■ **EXERCISE AIM**: Output all the entries below. Each must match exactly.
*** DATA TO USE ***
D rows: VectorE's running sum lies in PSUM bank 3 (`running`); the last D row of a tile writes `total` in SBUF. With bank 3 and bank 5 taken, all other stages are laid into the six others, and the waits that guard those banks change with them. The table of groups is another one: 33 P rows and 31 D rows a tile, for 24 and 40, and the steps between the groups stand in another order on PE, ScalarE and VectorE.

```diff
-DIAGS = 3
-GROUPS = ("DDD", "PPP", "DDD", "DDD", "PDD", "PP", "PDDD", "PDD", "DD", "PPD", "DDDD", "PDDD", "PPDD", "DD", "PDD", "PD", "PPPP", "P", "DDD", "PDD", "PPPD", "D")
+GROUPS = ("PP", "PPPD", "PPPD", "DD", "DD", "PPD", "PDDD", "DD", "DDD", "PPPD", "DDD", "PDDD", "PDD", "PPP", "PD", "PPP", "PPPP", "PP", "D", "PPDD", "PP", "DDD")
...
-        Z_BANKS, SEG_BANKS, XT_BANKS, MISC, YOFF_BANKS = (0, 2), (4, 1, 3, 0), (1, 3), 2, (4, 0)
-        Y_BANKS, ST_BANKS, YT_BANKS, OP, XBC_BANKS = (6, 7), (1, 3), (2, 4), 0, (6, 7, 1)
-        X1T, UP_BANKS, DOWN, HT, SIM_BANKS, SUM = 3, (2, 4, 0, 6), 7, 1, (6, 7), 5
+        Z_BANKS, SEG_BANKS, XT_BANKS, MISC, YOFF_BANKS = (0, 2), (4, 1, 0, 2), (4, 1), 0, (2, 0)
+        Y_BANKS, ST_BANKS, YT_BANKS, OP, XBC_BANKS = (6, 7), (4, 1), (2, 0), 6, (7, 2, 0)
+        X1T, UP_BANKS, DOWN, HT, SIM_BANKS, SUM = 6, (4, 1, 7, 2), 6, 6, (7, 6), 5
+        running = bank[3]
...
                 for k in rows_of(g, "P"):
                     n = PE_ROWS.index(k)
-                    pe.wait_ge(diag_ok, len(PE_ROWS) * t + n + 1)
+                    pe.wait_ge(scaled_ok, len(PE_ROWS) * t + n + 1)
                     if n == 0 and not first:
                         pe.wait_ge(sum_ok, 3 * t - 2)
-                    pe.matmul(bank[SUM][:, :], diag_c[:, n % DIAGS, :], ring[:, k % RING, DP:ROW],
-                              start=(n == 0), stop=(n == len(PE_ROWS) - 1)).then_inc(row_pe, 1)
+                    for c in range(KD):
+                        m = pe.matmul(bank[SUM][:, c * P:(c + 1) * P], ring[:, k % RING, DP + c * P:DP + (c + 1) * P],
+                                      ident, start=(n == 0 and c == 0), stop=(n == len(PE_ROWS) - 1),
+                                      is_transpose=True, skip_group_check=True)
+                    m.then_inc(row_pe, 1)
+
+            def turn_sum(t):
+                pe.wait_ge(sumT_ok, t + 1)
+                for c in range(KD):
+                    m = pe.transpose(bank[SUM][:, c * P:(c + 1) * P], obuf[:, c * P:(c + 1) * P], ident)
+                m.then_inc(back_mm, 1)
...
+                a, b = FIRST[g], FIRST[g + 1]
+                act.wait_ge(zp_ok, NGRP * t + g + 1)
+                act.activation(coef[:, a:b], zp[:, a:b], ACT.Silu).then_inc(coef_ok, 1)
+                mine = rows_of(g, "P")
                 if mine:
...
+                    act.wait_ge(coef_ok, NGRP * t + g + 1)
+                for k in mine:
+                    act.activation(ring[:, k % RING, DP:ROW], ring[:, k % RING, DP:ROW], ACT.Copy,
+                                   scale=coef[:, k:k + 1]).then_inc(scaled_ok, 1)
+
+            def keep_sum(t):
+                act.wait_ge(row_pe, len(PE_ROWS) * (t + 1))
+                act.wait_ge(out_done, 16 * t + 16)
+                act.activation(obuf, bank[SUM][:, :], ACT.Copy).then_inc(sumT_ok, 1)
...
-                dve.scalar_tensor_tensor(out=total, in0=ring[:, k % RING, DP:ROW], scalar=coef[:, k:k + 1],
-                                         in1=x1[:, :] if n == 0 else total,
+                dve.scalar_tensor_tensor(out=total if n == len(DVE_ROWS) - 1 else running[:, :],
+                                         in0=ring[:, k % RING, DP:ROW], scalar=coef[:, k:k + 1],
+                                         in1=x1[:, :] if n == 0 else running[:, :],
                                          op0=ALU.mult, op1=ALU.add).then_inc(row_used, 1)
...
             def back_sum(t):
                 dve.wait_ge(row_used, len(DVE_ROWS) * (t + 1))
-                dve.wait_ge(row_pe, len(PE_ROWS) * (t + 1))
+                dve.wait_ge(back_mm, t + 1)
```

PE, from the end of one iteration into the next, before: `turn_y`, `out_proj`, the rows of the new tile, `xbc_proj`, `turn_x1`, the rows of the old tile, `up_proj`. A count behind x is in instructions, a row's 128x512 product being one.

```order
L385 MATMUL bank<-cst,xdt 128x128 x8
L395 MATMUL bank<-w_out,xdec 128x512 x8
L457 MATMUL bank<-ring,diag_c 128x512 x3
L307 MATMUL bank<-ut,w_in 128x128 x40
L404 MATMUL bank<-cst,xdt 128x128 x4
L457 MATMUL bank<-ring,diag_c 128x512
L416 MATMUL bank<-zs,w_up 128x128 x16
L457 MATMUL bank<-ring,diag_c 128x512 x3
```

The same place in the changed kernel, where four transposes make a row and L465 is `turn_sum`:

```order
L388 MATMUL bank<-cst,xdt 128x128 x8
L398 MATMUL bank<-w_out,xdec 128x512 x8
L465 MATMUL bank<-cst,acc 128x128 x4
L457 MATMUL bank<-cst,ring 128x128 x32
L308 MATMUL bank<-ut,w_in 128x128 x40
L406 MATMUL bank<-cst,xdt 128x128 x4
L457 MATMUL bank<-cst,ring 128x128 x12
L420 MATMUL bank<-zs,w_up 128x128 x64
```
*** End of DATA TO USE ***
■ **ANSWER BOX**:
D rows: VectorE's running sum lies in PSUM bank 3 (`running`); the last D row of a tile writes `total` in SBUF. With bank 3 and bank 5 taken, all other stages are laid into the six others, and the waits that guard those banks change with them. The table of groups is another one: 33 P rows and 31 D rows a tile, for 24 and 40, and the steps between the groups stand in another order on PE, ScalarE and VectorE.

```diff
-DIAGS = 3
-GROUPS = ("DDD", "PPP", "DDD", "DDD", "PDD", "PP", "PDDD", "PDD", "DD", "PPD", "DDDD", "PDDD", "PPDD", "DD", "PDD", "PD", "PPPP", "P", "DDD", "PDD", "PPPD", "D")
+GROUPS = ("PP", "PPPD", "PPPD", "DD", "DD", "PPD", "PDDD", "DD", "DDD", "PPPD", "DDD", "PDDD", "PDD", "PPP", "PD", "PPP", "PPPP", "PP", "D", "PPDD", "PP", "DDD")
...
-        Z_BANKS, SEG_BANKS, XT_BANKS, MISC, YOFF_BANKS = (0, 2), (4, 1, 3, 0), (1, 3), 2, (4, 0)
-        Y_BANKS, ST_BANKS, YT_BANKS, OP, XBC_BANKS = (6, 7), (1, 3), (2, 4), 0, (6, 7, 1)
-        X1T, UP_BANKS, DOWN, HT, SIM_BANKS, SUM = 3, (2, 4, 0, 6), 7, 1, (6, 7), 5
+        Z_BANKS, SEG_BANKS, XT_BANKS, MISC, YOFF_BANKS = (0, 2), (4, 1, 0, 2), (4, 1), 0, (2, 0)
+        Y_BANKS, ST_BANKS, YT_BANKS, OP, XBC_BANKS = (6, 7), (4, 1), (2, 0), 6, (7, 2, 0)
+        X1T, UP_BANKS, DOWN, HT, SIM_BANKS, SUM = 6, (4, 1, 7, 2), 6, 6, (7, 6), 5
+        running = bank[3]
...
                 for k in rows_of(g, "P"):
                     n = PE_ROWS.index(k)
-                    pe.wait_ge(diag_ok, len(PE_ROWS) * t + n + 1)
+                    pe.wait_ge(scaled_ok, len(PE_ROWS) * t + n + 1)
                     if n == 0 and not first:
                         pe.wait_ge(sum_ok, 3 * t - 2)
-                    pe.matmul(bank[SUM][:, :], diag_c[:, n % DIAGS, :], ring[:, k % RING, DP:ROW],
-                              start=(n == 0), stop=(n == len(PE_ROWS) - 1)).then_inc(row_pe, 1)
+                    for c in range(KD):
+                        m = pe.matmul(bank[SUM][:, c * P:(c + 1) * P], ring[:, k % RING, DP + c * P:DP + (c + 1) * P],
+                                      ident, start=(n == 0 and c == 0), stop=(n == len(PE_ROWS) - 1),
+                                      is_transpose=True, skip_group_check=True)
+                    m.then_inc(row_pe, 1)
+
+            def turn_sum(t):
+                pe.wait_ge(sumT_ok, t + 1)
+                for c in range(KD):
+                    m = pe.transpose(bank[SUM][:, c * P:(c + 1) * P], obuf[:, c * P:(c + 1) * P], ident)
+                m.then_inc(back_mm, 1)
...
+                a, b = FIRST[g], FIRST[g + 1]
+                act.wait_ge(zp_ok, NGRP * t + g + 1)
+                act.activation(coef[:, a:b], zp[:, a:b], ACT.Silu).then_inc(coef_ok, 1)
+                mine = rows_of(g, "P")
                 if mine:
...
+                    act.wait_ge(coef_ok, NGRP * t + g + 1)
+                for k in mine:
+                    act.activation(ring[:, k % RING, DP:ROW], ring[:, k % RING, DP:ROW], ACT.Copy,
+                                   scale=coef[:, k:k + 1]).then_inc(scaled_ok, 1)
+
+            def keep_sum(t):
+                act.wait_ge(row_pe, len(PE_ROWS) * (t + 1))
+                act.wait_ge(out_done, 16 * t + 16)
+                act.activation(obuf, bank[SUM][:, :], ACT.Copy).then_inc(sumT_ok, 1)
...
-                dve.scalar_tensor_tensor(out=total, in0=ring[:, k % RING, DP:ROW], scalar=coef[:, k:k + 1],
-                                         in1=x1[:, :] if n == 0 else total,
+                dve.scalar_tensor_tensor(out=total if n == len(DVE_ROWS) - 1 else running[:, :],
+                                         in0=ring[:, k % RING, DP:ROW], scalar=coef[:, k:k + 1],
+                                         in1=x1[:, :] if n == 0 else running[:, :],
                                          op0=ALU.mult, op1=ALU.add).then_inc(row_used, 1)
...
             def back_sum(t):
                 dve.wait_ge(row_used, len(DVE_ROWS) * (t + 1))
-                dve.wait_ge(row_pe, len(PE_ROWS) * (t + 1))
+                dve.wait_ge(back_mm, t + 1)
```

PE, from the end of one iteration into the next, before: `turn_y`, `out_proj`, the rows of the new tile, `xbc_proj`, `turn_x1`, the rows of the old tile, `up_proj`. A count behind x is in instructions, a row's 128x512 product being one.

```order
L385 MATMUL bank<-cst,xdt 128x128 x8
L395 MATMUL bank<-w_out,xdec 128x512 x8
L457 MATMUL bank<-ring,diag_c 128x512 x3
L307 MATMUL bank<-ut,w_in 128x128 x40
L404 MATMUL bank<-cst,xdt 128x128 x4
L457 MATMUL bank<-ring,diag_c 128x512
L416 MATMUL bank<-zs,w_up 128x128 x16
L457 MATMUL bank<-ring,diag_c 128x512 x3
```

The same place in the changed kernel, where four transposes make a row and L465 is `turn_sum`:

```order
L388 MATMUL bank<-cst,xdt 128x128 x8
L398 MATMUL bank<-w_out,xdec 128x512 x8
L465 MATMUL bank<-cst,acc 128x128 x4
L457 MATMUL bank<-cst,ring 128x128 x32
L308 MATMUL bank<-ut,w_in 128x128 x40
L406 MATMUL bank<-cst,xdt 128x128 x4
L457 MATMUL bank<-cst,ring 128x128 x12
L420 MATMUL bank<-zs,w_up 128x128 x64
```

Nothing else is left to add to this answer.